● **What needs to be done**: Return, exactly and in full, the lines of the records below starting at the one with "wait(pool, biased[NG - 1], u.before)" and ending at the one with "m.then_inc(masked_bias_done, 1)", and no other lines.

Saved entries
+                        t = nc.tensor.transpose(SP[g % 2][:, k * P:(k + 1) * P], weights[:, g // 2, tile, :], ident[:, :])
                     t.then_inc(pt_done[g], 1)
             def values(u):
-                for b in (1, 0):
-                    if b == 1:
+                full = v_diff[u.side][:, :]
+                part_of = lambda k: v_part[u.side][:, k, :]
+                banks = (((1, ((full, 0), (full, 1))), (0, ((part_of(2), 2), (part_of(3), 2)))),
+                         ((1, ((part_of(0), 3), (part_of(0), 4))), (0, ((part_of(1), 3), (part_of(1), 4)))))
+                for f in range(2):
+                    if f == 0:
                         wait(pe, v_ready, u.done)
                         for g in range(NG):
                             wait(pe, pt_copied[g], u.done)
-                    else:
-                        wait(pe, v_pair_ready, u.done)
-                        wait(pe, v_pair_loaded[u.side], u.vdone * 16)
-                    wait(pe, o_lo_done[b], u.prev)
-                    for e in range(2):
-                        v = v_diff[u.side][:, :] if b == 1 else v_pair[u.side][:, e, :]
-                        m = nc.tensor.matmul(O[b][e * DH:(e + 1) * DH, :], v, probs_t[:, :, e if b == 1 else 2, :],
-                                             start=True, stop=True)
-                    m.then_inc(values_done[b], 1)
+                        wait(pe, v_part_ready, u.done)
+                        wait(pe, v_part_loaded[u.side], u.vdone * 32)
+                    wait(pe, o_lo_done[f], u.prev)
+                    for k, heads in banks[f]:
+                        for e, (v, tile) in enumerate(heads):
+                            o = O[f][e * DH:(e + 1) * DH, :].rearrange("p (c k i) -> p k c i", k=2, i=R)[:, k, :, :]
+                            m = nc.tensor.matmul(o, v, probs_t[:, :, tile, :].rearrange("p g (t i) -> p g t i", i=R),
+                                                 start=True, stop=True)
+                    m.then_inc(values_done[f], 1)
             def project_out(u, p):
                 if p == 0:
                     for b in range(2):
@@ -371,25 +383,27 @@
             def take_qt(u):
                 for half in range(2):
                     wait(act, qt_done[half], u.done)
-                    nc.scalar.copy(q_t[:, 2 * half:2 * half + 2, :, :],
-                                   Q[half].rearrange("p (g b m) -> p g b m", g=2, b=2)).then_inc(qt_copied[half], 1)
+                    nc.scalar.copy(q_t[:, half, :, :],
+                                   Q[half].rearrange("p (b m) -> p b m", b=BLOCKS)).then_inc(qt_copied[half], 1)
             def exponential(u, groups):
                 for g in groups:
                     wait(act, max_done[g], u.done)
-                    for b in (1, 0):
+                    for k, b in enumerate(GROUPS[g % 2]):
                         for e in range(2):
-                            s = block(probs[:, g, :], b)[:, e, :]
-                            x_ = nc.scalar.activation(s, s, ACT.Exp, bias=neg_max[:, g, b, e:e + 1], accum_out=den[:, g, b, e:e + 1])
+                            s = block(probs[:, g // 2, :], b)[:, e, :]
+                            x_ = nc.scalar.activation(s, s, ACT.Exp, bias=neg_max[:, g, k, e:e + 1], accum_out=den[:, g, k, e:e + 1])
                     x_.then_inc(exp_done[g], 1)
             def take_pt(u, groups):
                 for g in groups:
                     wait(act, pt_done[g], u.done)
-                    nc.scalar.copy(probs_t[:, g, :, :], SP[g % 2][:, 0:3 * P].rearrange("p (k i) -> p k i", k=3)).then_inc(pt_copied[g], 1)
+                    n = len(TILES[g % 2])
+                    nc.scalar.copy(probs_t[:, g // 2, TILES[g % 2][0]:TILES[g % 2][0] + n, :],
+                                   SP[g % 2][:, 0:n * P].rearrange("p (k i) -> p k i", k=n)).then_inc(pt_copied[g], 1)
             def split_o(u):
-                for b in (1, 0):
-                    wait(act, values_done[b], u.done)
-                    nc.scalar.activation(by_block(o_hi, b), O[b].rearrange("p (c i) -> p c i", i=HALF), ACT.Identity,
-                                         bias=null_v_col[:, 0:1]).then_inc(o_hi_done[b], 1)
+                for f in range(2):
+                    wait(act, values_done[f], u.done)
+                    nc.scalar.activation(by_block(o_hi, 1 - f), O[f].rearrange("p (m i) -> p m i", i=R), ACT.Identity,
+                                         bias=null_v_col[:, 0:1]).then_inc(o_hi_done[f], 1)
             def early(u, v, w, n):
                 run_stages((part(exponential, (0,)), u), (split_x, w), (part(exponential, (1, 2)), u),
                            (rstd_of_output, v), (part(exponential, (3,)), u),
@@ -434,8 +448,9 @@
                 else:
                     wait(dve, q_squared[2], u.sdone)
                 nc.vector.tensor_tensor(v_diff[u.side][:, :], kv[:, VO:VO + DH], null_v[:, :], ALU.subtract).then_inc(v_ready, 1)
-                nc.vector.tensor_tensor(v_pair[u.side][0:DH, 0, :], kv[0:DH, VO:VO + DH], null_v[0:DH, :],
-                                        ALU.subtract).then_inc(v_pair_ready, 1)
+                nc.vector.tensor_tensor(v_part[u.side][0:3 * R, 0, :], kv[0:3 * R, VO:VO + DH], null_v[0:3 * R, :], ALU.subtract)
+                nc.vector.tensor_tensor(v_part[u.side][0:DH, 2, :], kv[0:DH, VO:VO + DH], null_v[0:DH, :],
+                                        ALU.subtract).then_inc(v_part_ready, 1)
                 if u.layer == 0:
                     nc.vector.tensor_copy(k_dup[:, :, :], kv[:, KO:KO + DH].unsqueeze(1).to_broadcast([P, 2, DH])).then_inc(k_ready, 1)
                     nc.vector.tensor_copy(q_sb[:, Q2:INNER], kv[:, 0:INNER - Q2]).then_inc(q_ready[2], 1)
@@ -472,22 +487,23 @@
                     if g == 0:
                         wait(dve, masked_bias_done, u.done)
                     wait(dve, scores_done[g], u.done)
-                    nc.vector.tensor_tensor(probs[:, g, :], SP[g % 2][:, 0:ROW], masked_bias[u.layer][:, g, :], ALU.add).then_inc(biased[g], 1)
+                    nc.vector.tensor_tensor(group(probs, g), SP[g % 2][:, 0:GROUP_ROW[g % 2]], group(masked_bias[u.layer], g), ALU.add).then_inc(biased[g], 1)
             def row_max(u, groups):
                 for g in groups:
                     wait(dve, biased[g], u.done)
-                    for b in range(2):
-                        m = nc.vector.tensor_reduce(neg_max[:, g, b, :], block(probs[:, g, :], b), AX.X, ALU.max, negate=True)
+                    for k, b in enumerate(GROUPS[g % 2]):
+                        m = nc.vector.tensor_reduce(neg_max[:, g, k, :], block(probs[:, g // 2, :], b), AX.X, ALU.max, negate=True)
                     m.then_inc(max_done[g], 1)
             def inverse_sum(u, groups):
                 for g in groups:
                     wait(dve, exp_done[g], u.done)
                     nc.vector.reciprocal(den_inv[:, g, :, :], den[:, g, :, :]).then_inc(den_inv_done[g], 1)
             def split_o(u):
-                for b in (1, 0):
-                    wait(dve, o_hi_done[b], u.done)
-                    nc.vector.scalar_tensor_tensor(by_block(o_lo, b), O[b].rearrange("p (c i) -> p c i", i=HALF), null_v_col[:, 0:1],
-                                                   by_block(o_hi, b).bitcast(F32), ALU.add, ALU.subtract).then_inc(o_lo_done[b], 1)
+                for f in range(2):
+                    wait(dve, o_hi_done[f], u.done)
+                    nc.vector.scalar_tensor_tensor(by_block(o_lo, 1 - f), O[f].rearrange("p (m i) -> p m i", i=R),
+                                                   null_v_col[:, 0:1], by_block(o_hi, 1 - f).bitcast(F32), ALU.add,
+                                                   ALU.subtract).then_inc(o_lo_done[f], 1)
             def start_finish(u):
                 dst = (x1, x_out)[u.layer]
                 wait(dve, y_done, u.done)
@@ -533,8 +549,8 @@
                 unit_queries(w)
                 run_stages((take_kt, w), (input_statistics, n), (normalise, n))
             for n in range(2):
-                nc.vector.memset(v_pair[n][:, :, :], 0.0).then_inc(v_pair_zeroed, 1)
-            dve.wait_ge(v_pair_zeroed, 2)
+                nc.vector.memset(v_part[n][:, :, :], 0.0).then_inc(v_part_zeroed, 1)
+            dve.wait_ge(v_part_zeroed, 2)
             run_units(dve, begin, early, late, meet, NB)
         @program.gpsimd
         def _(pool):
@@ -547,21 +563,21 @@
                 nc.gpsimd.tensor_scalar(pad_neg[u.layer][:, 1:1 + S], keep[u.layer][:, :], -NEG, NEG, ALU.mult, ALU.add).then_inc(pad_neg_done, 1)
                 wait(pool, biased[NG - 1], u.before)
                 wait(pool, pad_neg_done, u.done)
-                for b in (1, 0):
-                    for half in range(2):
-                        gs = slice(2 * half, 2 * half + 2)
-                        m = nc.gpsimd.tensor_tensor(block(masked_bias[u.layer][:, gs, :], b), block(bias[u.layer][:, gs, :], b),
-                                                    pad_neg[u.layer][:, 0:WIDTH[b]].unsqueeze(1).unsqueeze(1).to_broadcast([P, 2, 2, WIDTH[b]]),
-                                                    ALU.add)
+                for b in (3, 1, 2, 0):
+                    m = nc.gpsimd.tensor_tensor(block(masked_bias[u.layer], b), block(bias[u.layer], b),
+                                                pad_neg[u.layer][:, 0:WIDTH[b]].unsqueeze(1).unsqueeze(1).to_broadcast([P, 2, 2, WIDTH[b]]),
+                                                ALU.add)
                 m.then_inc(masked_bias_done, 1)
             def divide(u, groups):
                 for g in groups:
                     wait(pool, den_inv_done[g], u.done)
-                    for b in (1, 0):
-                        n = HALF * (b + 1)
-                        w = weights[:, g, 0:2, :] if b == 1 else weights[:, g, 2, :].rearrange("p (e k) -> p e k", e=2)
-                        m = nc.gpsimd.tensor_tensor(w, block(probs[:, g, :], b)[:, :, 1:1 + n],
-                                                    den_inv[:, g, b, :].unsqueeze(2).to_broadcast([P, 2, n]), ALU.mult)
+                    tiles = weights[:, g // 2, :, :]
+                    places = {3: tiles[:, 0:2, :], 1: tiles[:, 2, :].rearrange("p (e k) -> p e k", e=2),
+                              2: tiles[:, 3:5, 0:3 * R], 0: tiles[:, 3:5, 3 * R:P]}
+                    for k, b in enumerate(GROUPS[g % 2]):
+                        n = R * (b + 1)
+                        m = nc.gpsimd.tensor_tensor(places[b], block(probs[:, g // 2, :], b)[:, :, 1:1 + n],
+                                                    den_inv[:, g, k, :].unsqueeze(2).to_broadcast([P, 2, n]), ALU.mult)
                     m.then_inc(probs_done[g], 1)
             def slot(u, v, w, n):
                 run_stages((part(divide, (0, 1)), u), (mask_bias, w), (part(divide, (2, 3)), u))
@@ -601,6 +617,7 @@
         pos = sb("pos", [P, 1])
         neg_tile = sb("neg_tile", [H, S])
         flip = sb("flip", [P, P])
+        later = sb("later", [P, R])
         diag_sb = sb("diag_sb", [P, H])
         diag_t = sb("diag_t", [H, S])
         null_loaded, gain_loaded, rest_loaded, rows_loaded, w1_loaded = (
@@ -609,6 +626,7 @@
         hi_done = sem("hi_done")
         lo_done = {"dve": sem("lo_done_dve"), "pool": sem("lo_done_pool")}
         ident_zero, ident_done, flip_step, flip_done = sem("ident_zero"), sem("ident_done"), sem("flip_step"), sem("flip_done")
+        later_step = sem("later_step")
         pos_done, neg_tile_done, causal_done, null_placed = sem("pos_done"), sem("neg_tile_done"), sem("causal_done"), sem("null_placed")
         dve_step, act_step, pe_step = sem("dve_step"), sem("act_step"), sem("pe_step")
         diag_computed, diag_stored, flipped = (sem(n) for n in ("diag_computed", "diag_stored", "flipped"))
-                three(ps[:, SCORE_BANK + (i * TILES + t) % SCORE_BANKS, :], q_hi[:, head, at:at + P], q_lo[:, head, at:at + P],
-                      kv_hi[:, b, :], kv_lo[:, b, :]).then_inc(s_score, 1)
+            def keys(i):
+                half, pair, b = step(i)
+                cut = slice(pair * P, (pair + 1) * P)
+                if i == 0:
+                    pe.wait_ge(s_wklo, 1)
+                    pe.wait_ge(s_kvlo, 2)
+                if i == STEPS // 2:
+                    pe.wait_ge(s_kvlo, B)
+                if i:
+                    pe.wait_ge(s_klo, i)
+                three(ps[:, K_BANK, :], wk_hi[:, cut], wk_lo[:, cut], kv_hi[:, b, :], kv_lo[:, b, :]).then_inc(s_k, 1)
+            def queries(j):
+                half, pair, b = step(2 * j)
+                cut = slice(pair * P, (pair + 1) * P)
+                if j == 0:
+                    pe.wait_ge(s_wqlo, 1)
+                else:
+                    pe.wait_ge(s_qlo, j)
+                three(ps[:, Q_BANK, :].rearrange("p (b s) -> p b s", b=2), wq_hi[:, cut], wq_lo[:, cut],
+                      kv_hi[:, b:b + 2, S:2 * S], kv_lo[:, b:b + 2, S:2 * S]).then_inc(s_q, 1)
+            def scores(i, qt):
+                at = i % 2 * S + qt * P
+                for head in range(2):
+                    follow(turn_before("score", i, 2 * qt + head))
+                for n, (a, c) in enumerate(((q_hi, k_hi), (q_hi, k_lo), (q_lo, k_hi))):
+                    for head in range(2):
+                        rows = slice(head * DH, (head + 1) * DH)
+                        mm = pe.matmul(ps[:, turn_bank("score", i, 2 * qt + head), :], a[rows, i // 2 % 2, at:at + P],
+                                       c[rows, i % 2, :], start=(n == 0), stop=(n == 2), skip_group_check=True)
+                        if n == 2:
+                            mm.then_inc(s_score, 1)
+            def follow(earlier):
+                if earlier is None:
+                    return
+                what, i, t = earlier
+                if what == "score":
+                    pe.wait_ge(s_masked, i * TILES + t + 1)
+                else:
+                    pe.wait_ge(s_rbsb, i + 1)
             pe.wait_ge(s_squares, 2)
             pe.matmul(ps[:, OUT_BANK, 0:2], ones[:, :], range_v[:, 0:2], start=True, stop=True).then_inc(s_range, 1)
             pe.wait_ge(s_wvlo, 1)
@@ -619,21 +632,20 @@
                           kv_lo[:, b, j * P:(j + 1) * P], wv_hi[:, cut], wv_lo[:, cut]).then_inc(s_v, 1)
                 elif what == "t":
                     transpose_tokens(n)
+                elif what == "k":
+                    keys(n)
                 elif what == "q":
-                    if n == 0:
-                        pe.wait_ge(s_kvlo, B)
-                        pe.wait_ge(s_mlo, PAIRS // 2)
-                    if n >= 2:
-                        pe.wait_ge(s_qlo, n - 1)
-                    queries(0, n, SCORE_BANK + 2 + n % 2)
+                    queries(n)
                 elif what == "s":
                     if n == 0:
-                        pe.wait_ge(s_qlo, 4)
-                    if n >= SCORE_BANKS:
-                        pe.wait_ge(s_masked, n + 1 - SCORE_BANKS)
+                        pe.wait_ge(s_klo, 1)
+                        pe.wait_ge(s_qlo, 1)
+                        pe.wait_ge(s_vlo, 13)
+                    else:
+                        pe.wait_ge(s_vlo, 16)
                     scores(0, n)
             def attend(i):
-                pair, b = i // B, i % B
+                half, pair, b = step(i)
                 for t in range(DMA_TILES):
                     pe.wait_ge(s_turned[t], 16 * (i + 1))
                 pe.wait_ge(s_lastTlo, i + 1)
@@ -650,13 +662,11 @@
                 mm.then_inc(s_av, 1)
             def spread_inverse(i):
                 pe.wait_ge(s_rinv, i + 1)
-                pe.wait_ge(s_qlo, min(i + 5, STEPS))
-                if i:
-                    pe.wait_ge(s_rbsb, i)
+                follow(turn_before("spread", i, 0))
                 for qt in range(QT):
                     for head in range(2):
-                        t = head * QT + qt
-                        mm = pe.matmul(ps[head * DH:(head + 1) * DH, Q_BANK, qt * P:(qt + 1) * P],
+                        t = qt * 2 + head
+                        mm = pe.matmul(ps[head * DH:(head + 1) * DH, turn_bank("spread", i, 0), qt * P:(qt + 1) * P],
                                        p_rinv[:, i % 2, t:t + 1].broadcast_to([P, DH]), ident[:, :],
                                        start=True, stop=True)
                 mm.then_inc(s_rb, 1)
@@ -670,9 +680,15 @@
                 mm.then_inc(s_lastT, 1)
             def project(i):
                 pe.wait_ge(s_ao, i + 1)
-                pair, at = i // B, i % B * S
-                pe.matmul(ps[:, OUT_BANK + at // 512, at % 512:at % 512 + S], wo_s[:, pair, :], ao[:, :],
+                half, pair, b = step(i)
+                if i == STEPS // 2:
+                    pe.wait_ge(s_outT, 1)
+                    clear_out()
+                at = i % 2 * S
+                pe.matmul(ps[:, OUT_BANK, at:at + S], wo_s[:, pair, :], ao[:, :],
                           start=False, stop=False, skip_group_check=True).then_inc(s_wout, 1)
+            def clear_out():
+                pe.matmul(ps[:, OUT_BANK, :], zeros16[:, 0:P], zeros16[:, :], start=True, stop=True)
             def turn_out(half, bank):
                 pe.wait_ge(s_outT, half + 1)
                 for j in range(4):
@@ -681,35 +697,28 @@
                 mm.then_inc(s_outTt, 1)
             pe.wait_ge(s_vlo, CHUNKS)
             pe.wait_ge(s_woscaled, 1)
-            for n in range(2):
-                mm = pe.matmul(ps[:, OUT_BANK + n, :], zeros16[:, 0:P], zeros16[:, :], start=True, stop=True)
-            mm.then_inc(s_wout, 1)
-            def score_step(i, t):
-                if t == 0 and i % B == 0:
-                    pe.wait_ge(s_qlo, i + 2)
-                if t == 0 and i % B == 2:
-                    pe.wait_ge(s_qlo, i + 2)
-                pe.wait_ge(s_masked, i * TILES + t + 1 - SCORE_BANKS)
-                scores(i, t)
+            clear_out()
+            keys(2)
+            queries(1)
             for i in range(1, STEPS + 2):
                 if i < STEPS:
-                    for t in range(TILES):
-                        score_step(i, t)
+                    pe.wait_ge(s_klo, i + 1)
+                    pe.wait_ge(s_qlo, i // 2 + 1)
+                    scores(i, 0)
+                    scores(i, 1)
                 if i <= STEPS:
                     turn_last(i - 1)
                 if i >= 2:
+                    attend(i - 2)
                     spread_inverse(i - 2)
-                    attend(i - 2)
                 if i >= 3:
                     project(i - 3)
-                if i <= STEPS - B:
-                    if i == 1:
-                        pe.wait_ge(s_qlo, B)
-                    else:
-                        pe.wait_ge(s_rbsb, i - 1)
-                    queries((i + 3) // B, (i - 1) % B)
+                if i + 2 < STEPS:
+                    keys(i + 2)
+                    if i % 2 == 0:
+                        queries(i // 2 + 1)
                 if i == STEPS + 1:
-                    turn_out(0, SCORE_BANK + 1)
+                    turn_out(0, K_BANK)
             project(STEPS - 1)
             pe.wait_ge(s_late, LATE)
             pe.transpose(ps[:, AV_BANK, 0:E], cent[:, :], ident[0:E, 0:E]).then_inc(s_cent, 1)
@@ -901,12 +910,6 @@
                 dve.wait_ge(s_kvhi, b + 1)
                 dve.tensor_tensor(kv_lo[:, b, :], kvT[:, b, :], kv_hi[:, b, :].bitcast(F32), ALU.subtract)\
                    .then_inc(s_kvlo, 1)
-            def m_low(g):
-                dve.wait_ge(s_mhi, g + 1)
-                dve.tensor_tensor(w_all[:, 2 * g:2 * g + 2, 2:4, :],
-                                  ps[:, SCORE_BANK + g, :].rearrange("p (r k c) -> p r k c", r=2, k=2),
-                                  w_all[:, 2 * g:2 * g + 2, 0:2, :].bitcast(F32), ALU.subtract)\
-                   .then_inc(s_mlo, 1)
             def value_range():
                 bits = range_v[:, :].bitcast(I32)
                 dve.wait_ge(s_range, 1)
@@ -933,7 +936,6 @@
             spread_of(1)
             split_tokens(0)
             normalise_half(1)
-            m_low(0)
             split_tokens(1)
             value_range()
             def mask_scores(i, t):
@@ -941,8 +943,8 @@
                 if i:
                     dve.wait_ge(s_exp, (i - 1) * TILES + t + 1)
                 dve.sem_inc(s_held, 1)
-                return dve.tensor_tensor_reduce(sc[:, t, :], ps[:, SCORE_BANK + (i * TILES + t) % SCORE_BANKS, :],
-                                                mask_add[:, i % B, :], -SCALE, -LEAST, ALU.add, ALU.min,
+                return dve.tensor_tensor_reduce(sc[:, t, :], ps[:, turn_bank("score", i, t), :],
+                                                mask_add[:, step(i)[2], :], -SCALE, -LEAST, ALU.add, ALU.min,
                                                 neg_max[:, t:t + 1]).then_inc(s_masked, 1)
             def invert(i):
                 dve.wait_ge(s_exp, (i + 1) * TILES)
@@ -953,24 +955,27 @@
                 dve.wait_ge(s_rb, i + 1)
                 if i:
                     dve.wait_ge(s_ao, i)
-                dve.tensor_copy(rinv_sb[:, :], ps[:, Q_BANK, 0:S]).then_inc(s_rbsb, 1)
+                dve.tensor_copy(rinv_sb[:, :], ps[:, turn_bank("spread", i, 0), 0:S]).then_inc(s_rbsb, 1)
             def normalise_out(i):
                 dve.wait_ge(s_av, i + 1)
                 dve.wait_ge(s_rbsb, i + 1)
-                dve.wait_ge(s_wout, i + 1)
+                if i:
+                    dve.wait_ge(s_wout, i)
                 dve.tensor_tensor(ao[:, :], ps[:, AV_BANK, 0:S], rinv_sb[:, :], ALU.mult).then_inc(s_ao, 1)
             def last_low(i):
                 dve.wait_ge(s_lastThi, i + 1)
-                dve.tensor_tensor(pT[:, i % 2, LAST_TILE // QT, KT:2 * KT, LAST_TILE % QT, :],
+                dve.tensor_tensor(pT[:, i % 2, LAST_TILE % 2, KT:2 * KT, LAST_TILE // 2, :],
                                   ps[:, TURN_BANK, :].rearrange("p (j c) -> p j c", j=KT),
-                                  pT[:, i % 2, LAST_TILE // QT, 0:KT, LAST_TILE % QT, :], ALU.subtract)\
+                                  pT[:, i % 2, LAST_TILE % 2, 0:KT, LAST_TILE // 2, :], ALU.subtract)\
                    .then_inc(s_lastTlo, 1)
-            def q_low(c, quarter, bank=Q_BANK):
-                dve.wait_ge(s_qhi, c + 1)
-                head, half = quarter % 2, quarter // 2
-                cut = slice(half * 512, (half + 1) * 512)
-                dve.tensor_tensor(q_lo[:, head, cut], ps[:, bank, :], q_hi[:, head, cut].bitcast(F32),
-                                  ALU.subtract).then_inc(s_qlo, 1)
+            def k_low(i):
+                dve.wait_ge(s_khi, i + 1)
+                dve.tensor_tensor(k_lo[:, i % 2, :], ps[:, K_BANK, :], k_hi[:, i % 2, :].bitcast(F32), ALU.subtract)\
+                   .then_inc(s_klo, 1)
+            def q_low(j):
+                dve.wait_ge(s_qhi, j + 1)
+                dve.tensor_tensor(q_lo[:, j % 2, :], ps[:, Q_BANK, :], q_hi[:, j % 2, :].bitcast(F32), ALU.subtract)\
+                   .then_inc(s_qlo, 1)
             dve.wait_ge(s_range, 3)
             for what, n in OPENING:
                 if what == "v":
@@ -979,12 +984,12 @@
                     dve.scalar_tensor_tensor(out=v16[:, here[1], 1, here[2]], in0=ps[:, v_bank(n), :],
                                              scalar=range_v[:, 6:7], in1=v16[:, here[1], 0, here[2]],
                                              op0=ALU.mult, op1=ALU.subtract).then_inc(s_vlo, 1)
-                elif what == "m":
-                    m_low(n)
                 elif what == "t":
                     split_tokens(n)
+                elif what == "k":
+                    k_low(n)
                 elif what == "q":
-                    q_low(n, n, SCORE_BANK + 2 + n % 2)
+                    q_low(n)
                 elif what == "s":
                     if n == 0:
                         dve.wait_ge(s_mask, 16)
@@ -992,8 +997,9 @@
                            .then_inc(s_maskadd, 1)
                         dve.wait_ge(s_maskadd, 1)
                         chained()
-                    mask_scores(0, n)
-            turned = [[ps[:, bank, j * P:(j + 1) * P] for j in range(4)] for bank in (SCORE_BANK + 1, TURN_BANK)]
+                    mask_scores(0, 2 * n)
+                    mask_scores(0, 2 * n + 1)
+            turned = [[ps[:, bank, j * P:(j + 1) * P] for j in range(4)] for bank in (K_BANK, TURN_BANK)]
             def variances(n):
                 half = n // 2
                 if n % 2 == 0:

● **Answer to this exercise**:
                 wait(pool, biased[NG - 1], u.before)
                 wait(pool, pad_neg_done, u.done)
-                for b in (1, 0):
-                    for half in range(2):
-                        gs = slice(2 * half, 2 * half + 2)
-                        m = nc.gpsimd.tensor_tensor(block(masked_bias[u.layer][:, gs, :], b), block(bias[u.layer][:, gs, :], b),
-                                                    pad_neg[u.layer][:, 0:WIDTH[b]].unsqueeze(1).unsqueeze(1).to_broadcast([P, 2, 2, WIDTH[b]]),
-                                                    ALU.add)
+                for b in (3, 1, 2, 0):
+                    m = nc.gpsimd.tensor_tensor(block(masked_bias[u.layer], b), block(bias[u.layer], b),
+                                                pad_neg[u.layer][:, 0:WIDTH[b]].unsqueeze(1).unsqueeze(1).to_broadcast([P, 2, 2, WIDTH[b]]),
+                                                ALU.add)
                 m.then_inc(masked_bias_done, 1)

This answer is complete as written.